A: Yes, but we have to consider that we are living in a world where true and false are so much intermingled that it is very difficult for an uninitiated person to find where is the truth and where the false. Also, it seems that people of today prefer to live in a delusion that all problems have been solved by so-called ‘scientific’ medicine and everything else that is possible does not concern them. It is only when the individual is faced with a severe health problem and finds that they cannot solve it with conventional methods that they are looking for alternatives. So those who suffer a lot will hear the voice.

Q: What is your view of the concept of an AIDS miasm ?
A: AIDS will become a miasm since it is transmitted from generation to generation. My definition of a miasm is something that can infect the human body and, after that, can be transmitted from one generation to the next.

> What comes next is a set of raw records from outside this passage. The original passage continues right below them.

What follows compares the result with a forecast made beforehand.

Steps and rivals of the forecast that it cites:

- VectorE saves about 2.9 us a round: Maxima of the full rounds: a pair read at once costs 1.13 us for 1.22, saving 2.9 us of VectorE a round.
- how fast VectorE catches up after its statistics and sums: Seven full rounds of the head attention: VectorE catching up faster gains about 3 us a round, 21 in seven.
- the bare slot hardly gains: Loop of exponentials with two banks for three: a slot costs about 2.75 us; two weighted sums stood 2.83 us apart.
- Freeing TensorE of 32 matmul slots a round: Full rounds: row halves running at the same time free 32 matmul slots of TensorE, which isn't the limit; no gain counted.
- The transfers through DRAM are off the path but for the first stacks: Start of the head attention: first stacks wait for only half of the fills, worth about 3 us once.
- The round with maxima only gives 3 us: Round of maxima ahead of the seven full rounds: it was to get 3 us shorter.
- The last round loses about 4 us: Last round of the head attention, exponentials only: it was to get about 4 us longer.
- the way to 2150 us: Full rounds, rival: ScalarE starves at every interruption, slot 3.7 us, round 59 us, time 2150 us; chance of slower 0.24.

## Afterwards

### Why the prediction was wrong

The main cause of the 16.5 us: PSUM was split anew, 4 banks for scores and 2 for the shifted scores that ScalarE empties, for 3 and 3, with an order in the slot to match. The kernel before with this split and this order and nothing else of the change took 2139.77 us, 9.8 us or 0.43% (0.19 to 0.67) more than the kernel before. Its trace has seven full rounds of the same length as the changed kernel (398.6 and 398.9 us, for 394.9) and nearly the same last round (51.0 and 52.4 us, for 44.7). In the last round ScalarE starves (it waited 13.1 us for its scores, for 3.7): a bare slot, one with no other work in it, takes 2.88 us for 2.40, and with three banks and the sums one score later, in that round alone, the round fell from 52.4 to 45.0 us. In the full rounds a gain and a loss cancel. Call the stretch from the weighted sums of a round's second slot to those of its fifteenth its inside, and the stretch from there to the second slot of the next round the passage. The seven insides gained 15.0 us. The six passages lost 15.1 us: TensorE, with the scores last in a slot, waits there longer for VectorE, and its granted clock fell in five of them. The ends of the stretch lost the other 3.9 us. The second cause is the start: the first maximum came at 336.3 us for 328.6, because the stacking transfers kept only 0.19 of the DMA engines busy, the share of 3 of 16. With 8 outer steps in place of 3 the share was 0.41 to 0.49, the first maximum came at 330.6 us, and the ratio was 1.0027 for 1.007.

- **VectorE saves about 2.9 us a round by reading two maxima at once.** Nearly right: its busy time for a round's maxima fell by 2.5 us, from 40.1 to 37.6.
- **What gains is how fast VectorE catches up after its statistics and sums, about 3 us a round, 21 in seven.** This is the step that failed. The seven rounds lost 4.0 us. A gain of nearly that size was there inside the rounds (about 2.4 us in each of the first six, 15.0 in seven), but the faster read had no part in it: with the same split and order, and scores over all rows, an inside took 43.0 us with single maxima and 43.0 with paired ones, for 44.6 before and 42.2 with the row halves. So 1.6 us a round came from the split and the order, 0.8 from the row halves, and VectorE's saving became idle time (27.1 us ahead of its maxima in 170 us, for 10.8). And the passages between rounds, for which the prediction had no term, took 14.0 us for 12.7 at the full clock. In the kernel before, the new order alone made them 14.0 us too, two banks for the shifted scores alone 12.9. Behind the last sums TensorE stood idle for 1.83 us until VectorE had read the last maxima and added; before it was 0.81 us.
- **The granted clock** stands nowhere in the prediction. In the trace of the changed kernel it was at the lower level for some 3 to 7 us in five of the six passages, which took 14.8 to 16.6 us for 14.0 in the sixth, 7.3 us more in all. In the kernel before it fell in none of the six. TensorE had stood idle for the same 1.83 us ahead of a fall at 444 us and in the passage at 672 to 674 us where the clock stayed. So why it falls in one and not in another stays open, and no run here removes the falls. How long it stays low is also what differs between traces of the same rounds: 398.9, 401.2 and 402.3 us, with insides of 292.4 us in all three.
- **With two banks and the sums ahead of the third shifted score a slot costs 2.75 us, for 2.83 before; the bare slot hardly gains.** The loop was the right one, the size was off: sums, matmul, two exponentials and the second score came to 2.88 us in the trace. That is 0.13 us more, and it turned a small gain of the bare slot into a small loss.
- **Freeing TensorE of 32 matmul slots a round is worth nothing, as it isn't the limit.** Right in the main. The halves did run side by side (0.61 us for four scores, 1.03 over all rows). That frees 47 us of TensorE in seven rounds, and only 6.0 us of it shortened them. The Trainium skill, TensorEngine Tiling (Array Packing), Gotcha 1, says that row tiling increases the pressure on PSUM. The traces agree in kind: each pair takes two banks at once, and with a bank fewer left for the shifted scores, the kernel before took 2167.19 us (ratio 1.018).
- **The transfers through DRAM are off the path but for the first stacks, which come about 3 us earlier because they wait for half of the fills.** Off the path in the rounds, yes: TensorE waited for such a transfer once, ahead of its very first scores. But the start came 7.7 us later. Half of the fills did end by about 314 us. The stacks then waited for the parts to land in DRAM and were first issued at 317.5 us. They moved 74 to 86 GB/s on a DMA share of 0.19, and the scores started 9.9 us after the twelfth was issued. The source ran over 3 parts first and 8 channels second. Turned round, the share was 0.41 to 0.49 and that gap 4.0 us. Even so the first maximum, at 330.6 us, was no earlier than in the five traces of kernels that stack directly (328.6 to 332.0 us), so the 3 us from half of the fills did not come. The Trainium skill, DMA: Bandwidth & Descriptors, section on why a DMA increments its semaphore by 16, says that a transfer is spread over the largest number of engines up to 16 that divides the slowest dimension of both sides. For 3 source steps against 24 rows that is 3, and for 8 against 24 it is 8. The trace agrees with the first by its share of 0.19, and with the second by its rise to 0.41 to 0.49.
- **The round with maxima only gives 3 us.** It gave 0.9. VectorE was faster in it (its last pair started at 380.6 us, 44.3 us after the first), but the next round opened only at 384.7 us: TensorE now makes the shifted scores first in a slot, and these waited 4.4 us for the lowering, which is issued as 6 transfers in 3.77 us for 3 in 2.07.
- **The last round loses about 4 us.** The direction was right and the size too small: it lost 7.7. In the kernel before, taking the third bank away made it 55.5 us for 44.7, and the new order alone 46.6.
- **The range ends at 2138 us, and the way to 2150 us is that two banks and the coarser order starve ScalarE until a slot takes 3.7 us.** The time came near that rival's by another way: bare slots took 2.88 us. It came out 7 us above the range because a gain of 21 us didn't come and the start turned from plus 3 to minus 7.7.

Q: You have said that allopathy and the pharmaceutical industry are so successful because they supply exactly what most people want: above all, presumably, the promise of quick-fix drugs. Can we as homeopaths do anything to change people’s minds? Or will change come about only through the public’s own experience and perception of allopathy.
A: It will need the co-operation of the medical authorities with us in order to find out which methods or treatments should be rejected and replaced by the homeopathic process, and which should be kept and continued. It is not a matter that can be solved by the ordinary people and their understanding of the complicated medical issues that exist today. If the medical authorities do not realise that their way of injecting unwisely chemical drugs into the organism upsets in a very deep way the homeostasis of the organism then there is no hope for a reconsideration of the whole medical system.

Q: From what you have said about the concept of the ‘constitutional remedy’, it seems that you see this as something which is a diversion that has little relevance to modern homeopathic prescribing. Is the whole idea of saying this person is a ‘Nux Vomica’ or this person is a ‘Natrum Muriaticum’ etc something that we should be very wary of ?
A: Yes, it is true. Contemporary people are so undermined in their health that we do not find any more those very healthy individuals who will need only one remedy over their whole life in order to say that this person is this or that remedy. Today people usually need a series of remedies in order to regain their lost health.

Q: You were at one time homeopath to the teacher Jiddhu Krishnamurti. What influence have Krishnamurti’s teachings had upon your approach to health, disease and homeopathy ?
A: The idea of freedom dawned upon me while I was treating Krishnamurti. Later on, this idea was concretely expressed in my definition for health. It was apparent that a healthy individual was one who was free from pain of the physical body, free from passions on the emotional level, and free from selfishness on the spiritual level. Of course, I have given all the other parameters to define health and the measure of health in my books.

Q: Freedom from selfishness – and ultimately freedom from the self – seem to hold the key to human evolution. Are these processes possible in a world which seems to be increasingly concerned with selfishness, instant gratification and materialism ?
A: There is nobody walking on this earth who is entirely free from selfishness. Who is entirely healthy on the spiritual level, even if he is a saintly person? There are degrees of selfishness that every one of us possesses – one more, the other less. Yet it is possible for a certain type of individual who is working today in silence to attain a degree of selflessness which is beyond the comprehension of ordinary people. I have met some of these people and I have experienced their subtle influence upon the earth. I believe that it is these individuals who still hold a promise and a hope that the planet will not explode.

Q: Do you envisage ever going into retirement? If so, When ?
A: It is really strange that the older I get, the busier I become and the demand for information, teaching, research and treatments are constantly on the rise. I will stay as long as God permits me to work creatively.